If free shipping means that customers buy additional items, you still come out on top. Just make sure you are calculating properly to get the order value you need to make up for the shipping costs. That way, you are not hurting your net revenue as you improve your GMV. That would be counterproductive.
Upsell and Cross Sell Products
Upselling and cross selling are both great ways to encourage customers to increase their order value. Most of the time, all you have to do is show them a small change they can make to their selection or shopping cart. The point is to show them very clearly what advantage they get from making that small change.

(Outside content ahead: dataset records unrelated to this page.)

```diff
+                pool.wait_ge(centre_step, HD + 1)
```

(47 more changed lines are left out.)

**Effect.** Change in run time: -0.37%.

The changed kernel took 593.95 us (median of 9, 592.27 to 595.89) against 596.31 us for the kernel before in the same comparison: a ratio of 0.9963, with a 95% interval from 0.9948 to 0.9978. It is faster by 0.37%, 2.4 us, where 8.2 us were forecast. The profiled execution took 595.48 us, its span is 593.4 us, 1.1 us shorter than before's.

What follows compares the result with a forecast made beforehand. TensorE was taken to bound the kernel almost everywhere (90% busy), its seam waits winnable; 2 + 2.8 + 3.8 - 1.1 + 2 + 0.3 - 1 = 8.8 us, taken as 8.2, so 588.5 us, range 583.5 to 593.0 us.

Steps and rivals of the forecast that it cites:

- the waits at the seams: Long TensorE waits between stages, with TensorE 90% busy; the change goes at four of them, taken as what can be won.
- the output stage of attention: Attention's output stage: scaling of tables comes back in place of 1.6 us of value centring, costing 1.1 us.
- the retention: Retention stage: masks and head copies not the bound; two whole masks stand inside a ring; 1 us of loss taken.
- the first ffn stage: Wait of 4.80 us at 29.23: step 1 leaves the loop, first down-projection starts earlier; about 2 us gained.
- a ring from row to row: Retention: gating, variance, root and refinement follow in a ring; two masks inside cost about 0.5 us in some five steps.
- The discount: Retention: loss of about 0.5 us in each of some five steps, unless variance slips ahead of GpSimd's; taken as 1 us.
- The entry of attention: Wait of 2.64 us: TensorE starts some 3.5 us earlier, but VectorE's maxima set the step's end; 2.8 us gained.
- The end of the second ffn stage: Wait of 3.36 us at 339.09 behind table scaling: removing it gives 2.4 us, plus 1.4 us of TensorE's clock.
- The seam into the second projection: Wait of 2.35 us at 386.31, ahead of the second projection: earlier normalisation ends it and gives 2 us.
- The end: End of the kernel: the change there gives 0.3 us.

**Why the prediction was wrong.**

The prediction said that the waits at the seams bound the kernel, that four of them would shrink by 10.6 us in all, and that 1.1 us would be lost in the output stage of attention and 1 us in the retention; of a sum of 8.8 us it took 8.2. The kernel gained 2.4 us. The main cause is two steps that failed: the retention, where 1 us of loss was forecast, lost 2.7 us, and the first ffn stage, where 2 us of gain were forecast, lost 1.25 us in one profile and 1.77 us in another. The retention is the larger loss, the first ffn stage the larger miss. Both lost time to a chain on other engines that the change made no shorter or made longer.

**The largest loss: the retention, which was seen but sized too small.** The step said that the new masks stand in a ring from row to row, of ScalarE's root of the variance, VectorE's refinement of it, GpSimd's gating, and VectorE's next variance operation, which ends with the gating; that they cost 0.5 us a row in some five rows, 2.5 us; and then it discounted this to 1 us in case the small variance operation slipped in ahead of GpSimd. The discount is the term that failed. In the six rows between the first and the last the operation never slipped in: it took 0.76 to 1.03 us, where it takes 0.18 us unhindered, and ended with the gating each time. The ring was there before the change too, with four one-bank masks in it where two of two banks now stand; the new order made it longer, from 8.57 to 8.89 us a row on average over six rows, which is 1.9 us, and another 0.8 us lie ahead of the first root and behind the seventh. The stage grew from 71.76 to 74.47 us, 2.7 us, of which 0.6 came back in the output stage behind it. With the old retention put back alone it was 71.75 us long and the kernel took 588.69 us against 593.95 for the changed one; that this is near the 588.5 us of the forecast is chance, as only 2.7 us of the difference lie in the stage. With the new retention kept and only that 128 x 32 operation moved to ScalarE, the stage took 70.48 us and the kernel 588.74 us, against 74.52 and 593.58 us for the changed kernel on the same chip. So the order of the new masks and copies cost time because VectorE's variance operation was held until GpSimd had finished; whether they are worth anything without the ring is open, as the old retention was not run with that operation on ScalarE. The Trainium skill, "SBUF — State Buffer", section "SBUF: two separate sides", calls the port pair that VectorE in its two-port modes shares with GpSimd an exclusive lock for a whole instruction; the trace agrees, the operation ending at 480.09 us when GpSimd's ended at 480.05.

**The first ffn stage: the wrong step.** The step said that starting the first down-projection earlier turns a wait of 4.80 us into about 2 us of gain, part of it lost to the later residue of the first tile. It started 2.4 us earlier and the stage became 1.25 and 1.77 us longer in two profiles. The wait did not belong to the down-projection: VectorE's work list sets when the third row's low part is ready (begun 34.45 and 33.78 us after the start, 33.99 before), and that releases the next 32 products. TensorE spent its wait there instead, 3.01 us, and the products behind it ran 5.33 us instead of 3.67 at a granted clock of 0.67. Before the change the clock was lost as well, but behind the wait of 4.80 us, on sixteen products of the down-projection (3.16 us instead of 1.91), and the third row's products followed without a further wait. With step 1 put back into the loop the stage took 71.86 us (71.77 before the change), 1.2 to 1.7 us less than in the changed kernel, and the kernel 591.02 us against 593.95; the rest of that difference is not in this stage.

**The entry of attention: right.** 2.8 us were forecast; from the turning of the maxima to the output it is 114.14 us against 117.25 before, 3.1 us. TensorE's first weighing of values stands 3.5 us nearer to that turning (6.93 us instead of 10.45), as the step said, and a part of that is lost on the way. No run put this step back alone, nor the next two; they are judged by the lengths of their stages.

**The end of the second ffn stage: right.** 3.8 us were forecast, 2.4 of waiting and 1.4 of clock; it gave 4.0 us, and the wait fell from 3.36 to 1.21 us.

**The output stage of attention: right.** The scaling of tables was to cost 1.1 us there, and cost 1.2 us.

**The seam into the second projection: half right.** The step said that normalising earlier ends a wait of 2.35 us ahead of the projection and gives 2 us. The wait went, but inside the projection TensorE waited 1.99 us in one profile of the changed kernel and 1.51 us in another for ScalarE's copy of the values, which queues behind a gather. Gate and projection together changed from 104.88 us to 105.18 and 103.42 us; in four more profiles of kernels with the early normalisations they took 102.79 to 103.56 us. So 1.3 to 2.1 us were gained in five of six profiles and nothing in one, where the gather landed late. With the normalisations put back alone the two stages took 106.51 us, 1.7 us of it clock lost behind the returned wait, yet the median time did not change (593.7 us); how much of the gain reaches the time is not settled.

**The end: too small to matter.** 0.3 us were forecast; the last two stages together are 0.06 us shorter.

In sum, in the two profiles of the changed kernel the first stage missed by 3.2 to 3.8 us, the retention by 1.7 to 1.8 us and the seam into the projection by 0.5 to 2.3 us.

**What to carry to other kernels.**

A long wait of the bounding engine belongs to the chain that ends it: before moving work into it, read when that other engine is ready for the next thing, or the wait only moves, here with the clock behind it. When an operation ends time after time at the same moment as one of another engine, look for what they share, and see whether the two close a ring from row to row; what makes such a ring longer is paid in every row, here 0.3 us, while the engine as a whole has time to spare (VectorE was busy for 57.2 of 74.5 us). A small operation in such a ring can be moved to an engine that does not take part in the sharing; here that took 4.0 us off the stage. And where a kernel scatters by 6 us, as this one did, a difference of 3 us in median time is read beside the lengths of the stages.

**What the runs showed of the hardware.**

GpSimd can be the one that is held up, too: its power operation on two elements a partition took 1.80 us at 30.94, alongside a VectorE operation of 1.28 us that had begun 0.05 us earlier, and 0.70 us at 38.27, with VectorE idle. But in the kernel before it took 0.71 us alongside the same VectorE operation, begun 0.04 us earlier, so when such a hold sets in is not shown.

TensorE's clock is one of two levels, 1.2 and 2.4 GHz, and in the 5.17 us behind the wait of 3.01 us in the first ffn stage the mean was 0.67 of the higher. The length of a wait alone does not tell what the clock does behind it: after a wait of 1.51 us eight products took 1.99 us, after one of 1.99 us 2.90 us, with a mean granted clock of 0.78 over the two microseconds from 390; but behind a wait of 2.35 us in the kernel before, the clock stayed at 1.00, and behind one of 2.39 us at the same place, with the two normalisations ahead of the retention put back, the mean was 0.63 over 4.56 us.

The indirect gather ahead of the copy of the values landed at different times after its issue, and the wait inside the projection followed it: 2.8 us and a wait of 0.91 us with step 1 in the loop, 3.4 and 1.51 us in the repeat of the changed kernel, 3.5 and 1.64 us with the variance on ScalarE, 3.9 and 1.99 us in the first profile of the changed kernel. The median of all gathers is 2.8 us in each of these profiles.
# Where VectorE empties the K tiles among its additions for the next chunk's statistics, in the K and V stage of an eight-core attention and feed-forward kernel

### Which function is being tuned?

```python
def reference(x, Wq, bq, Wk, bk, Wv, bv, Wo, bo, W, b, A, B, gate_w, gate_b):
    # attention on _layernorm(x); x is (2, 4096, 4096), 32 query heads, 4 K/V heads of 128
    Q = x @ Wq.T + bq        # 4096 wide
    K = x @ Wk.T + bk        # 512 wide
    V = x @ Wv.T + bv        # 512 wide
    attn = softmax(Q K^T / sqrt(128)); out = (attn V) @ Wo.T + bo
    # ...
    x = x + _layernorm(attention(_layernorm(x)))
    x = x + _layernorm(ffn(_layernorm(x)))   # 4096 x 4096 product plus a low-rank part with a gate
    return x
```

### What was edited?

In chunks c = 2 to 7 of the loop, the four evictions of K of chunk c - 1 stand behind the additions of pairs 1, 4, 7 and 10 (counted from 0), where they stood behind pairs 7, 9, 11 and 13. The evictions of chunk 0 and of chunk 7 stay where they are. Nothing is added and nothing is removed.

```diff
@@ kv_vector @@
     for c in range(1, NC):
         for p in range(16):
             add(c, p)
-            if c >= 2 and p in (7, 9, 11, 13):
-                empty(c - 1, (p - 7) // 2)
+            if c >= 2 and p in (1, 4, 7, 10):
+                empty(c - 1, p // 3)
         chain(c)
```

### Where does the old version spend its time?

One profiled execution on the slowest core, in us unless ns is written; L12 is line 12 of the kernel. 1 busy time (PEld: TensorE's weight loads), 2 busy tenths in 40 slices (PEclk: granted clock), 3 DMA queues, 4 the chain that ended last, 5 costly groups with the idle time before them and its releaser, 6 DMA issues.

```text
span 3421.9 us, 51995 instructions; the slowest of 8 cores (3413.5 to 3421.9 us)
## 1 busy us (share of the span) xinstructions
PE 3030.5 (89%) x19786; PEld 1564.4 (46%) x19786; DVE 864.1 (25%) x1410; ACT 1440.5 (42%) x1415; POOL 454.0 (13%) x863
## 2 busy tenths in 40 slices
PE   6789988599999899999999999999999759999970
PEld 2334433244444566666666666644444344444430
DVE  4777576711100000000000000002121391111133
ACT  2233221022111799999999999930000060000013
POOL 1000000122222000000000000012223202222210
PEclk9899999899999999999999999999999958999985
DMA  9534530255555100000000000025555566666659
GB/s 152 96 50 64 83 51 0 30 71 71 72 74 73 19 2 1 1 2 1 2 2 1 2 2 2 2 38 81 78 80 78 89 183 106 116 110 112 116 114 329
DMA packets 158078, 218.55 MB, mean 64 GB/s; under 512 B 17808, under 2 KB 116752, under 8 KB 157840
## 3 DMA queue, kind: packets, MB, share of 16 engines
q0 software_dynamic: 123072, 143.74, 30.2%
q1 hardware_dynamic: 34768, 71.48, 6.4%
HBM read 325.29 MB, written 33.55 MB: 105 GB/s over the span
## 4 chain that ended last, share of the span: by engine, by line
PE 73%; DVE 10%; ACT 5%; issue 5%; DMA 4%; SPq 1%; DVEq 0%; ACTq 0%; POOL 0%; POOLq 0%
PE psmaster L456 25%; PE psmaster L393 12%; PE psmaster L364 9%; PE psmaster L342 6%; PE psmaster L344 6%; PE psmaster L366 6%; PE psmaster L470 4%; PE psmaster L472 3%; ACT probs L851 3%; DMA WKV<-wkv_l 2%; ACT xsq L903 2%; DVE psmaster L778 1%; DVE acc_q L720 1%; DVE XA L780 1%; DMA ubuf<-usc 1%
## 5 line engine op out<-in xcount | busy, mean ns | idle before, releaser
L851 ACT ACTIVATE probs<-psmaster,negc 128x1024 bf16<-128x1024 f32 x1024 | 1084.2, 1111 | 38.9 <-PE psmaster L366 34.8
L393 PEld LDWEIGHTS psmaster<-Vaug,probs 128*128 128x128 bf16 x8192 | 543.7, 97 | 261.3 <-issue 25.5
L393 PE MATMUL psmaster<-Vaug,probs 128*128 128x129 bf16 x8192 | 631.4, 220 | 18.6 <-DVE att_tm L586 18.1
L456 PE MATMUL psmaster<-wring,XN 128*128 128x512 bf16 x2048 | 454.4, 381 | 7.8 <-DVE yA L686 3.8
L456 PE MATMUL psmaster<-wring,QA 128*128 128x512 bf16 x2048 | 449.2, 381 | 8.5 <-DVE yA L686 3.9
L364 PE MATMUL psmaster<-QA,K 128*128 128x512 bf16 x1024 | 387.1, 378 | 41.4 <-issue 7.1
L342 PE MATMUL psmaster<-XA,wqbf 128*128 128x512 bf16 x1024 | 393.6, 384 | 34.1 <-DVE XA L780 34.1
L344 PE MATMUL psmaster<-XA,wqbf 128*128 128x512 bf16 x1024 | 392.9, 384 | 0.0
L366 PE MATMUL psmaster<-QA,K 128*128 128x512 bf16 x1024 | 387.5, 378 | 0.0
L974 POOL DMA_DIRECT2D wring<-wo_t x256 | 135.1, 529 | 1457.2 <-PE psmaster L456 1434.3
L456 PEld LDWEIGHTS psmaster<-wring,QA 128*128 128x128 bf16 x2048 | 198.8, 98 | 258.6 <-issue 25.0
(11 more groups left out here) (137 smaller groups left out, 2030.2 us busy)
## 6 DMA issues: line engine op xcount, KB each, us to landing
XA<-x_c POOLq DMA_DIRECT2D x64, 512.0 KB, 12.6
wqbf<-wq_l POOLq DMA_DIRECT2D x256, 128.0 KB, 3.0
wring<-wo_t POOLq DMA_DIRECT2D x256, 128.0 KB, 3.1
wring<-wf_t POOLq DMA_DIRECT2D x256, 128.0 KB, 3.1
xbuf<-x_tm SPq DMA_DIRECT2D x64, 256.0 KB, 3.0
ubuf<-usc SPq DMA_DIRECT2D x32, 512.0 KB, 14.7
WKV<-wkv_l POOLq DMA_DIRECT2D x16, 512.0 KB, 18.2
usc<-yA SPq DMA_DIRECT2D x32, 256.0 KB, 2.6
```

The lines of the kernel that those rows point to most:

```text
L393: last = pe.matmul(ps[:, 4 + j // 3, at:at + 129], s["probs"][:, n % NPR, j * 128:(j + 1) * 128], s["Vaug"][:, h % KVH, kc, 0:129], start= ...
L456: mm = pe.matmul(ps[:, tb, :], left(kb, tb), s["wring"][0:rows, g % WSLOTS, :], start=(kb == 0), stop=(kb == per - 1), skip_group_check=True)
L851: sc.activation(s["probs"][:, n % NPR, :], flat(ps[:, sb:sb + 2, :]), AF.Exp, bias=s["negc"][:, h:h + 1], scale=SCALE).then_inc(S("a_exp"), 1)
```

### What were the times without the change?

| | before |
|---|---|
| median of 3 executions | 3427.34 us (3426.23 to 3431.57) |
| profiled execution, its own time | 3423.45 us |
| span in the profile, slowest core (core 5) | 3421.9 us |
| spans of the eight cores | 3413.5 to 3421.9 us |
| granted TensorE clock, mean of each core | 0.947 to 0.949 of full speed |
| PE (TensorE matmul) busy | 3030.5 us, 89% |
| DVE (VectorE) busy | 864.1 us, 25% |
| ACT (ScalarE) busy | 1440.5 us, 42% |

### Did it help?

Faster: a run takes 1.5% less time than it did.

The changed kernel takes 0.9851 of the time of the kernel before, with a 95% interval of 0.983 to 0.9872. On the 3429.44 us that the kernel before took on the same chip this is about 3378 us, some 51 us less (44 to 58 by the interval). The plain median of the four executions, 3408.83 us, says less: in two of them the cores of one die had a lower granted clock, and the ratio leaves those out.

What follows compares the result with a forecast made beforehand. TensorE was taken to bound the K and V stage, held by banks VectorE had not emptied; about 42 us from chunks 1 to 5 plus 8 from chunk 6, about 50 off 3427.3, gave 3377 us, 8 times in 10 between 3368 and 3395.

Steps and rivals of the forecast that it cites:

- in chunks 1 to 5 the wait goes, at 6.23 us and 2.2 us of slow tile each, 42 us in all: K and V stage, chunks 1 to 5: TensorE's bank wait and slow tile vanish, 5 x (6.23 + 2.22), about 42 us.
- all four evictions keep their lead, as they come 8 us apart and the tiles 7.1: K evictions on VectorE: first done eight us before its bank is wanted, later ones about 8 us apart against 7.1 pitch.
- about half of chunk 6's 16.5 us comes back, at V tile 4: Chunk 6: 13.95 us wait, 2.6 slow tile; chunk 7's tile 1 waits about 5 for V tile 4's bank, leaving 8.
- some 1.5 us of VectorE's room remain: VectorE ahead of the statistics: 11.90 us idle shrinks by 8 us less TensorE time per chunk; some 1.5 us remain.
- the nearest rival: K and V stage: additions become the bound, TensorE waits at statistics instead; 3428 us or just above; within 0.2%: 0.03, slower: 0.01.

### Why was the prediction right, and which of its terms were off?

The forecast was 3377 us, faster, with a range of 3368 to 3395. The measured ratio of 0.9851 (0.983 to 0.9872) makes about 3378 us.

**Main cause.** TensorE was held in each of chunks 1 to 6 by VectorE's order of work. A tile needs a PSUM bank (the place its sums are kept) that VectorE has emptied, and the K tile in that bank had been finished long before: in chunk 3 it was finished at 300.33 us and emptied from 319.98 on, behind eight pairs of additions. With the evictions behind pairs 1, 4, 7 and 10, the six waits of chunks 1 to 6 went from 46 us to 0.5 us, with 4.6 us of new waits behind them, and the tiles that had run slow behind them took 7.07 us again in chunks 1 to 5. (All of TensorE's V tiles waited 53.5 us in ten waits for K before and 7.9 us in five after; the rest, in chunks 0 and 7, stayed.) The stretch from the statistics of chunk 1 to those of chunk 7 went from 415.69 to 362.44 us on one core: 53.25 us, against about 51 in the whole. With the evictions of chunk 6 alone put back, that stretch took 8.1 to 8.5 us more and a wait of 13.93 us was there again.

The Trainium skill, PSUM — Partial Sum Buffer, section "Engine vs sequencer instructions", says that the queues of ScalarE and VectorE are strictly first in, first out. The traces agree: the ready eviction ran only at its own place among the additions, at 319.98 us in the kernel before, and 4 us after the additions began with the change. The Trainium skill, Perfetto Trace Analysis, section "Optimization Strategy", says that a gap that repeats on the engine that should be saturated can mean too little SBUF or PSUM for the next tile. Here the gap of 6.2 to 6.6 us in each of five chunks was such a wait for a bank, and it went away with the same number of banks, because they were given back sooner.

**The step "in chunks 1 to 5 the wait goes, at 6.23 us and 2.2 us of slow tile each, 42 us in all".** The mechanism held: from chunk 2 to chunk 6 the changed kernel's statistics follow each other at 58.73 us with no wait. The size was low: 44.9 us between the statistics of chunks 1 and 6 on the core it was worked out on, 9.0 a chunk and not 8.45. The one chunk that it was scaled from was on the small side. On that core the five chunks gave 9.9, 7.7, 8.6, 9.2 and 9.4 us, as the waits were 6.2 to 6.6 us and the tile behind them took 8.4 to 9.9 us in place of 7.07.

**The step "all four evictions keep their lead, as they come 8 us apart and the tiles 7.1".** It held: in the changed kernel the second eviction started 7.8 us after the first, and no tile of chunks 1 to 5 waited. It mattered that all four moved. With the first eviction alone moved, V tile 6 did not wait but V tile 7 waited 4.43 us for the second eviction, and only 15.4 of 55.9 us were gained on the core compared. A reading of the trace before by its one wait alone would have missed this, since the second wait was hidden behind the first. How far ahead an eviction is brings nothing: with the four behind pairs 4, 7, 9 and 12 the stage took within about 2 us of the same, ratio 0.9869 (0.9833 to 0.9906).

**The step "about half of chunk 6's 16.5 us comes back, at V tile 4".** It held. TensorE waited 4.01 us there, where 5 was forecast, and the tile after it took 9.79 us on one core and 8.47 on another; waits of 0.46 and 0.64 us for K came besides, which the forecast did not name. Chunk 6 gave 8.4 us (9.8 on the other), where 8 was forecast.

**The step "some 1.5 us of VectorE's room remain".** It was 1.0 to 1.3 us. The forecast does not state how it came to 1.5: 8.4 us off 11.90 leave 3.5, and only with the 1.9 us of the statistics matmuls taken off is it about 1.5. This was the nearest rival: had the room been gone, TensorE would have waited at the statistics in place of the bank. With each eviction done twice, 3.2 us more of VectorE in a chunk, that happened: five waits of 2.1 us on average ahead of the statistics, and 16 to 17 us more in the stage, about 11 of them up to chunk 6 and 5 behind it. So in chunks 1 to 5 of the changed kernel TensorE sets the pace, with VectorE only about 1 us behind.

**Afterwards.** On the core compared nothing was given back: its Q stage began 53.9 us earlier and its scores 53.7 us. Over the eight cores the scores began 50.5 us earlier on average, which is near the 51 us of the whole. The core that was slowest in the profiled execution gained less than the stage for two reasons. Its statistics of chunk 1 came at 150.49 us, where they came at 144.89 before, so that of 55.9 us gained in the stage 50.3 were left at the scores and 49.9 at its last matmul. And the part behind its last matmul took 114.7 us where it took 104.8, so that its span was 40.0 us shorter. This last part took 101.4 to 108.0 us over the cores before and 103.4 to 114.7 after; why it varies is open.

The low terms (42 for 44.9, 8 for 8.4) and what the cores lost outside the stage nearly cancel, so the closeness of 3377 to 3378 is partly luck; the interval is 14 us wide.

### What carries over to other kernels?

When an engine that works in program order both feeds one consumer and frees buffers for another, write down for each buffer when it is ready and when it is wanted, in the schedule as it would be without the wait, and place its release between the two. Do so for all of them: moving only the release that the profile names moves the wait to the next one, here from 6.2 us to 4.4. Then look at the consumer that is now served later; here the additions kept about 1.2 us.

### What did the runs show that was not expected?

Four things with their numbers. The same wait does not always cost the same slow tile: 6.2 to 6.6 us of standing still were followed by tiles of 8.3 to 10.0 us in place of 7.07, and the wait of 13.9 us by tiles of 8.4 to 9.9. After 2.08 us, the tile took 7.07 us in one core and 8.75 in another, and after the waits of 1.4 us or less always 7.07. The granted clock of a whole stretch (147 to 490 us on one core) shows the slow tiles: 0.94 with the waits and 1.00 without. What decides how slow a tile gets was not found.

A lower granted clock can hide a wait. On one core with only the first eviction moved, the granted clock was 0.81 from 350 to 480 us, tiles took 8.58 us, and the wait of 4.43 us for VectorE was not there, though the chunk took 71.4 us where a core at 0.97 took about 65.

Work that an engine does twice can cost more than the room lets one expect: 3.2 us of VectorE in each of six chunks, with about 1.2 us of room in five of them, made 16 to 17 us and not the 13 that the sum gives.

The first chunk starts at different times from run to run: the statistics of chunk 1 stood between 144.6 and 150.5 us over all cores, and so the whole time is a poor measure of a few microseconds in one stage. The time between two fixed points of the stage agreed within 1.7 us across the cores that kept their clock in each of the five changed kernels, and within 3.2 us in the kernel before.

One way to upsell is to show variations with slightly higher prices, emphasizing their amazing features. One way to cross sell is to add that all-time-favorite “frequently bought with” section to your product pages and shopping cart page. This can consist of related products or accessories. Just make sure that these additions obviously make the product they are buying more amazing.
When you upsell and cross sell, you can make the deal more attractive by showing how much they can save. Even with an upsell, you can show them a special deal only available to them for a limited time. The discount is often enough to encourage the bigger purchase.
Bundles are another way to increase your order value by offering lower costs or prices. Either they get free shipping or a bulk discount. Most often, all you need to do is show these bulk options and the discounts they come with. They usually sell themselves.
Bundles are a great way to move mismatched inventory, too. Let’s say you got left with a bunch of t-shirts in seven different colors. Because you also sell them individually, the counts are too different to do up new bundles of five. Instead, you could put together “random” bundles at a bigger discount than the color packs. Or, bundle together the same colors, maybe in different sizes, and call it a family pack. There are so many options!
Offer Bulk Discounts
Bulk discounts are like discounted bundles, but bigger. This can be like wholesale pricing without being technically wholesale. You just create bigger packs. Alternatively, you could sell subscriptions that qualify for bulk discounts if they pay up front. You can also put the savings on the back end, like it gets cheaper each time they order up to a certain point.
Provide Top-Notch Customer Service
Offering the best quality customer service you can will always make customers want to shop with you. There’s no substitute for serving well, and they know it. Happy customers who get their questions answered and feel cared for often refer you to friends. Their repeat business plus their referrals can do wonders for your GMV.
What Is EcomBalance?
EcomBalance is a monthly bookkeeping service specialized for eCommerce companies selling on Amazon, Shopify, Ebay, Etsy, WooCommerce, & other eCommerce channels.
We take monthly bookkeeping off your plate and deliver you your financial statements by the 15th or 20th of each month.
You’ll have your Profit and Loss Statement, Balance Sheet, and Cash Flow Statement ready for analysis each month so you and your business partners can make better business decisions.
Interested in learning more? Schedule a call with our CEO, Nathan Hirsch.
And here’s some free resources:
- Monthly Finance Meeting Agenda
- 9 Steps to Master Your Ecommerce Bookkeeping Checklist
- The Ultimate Guide on Finding an Ecommerce Virtual Bookkeeping Service
- What Is a Profit and Loss Statement?
- How to Read & Interpret a Cash Flow Statement
- How to Read a Balance Sheet & Truly Understand It
GMV is a good metric to track for any eCommerce business or C2C exchange site. When you can make this quick calculation at any point, you can see how things are going overall. Just remember that GMV is a very raw number. If you have a lot of costs and expenses, you need to go deeper to do a real business health check.